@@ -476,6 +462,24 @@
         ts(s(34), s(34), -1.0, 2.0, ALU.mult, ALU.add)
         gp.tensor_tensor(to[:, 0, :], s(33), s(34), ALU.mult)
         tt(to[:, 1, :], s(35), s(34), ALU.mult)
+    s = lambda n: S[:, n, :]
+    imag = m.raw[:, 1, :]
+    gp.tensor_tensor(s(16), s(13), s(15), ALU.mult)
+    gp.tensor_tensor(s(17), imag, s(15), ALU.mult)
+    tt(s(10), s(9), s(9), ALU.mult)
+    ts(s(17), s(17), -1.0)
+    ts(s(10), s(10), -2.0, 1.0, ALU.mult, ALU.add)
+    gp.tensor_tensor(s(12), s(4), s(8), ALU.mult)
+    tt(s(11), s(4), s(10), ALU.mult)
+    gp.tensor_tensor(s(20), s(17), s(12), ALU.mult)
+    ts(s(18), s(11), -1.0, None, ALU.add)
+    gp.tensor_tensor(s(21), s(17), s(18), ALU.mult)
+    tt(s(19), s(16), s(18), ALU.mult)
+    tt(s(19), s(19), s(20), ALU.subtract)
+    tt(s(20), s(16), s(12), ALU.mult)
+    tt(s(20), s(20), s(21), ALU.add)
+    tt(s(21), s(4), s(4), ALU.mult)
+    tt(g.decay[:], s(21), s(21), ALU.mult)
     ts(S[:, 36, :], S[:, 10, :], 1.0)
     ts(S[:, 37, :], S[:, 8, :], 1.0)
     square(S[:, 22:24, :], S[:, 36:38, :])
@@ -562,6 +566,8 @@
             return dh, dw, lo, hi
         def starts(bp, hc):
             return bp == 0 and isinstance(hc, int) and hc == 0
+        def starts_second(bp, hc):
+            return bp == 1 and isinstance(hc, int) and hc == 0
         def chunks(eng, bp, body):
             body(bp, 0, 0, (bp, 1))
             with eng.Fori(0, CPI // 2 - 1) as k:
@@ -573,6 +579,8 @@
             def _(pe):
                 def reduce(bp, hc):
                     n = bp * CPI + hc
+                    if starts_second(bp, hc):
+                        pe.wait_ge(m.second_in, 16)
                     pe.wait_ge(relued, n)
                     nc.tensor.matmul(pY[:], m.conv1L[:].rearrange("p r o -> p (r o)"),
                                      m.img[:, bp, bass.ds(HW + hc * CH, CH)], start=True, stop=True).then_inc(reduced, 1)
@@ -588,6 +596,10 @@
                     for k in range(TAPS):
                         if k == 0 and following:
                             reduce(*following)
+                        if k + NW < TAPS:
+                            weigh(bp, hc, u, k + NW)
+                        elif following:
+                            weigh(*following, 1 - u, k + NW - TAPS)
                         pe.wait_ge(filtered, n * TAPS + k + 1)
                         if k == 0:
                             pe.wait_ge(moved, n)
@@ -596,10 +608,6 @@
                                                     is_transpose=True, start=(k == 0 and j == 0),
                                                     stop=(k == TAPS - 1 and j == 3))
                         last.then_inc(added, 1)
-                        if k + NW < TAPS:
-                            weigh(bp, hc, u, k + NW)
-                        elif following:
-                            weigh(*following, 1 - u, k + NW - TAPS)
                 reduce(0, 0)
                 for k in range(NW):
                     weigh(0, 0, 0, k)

**WHAT THE TASK REQUIRES**. Look through the material and say how many lines hold "weigh". Give the number only.

**ANSWER BOX**. 5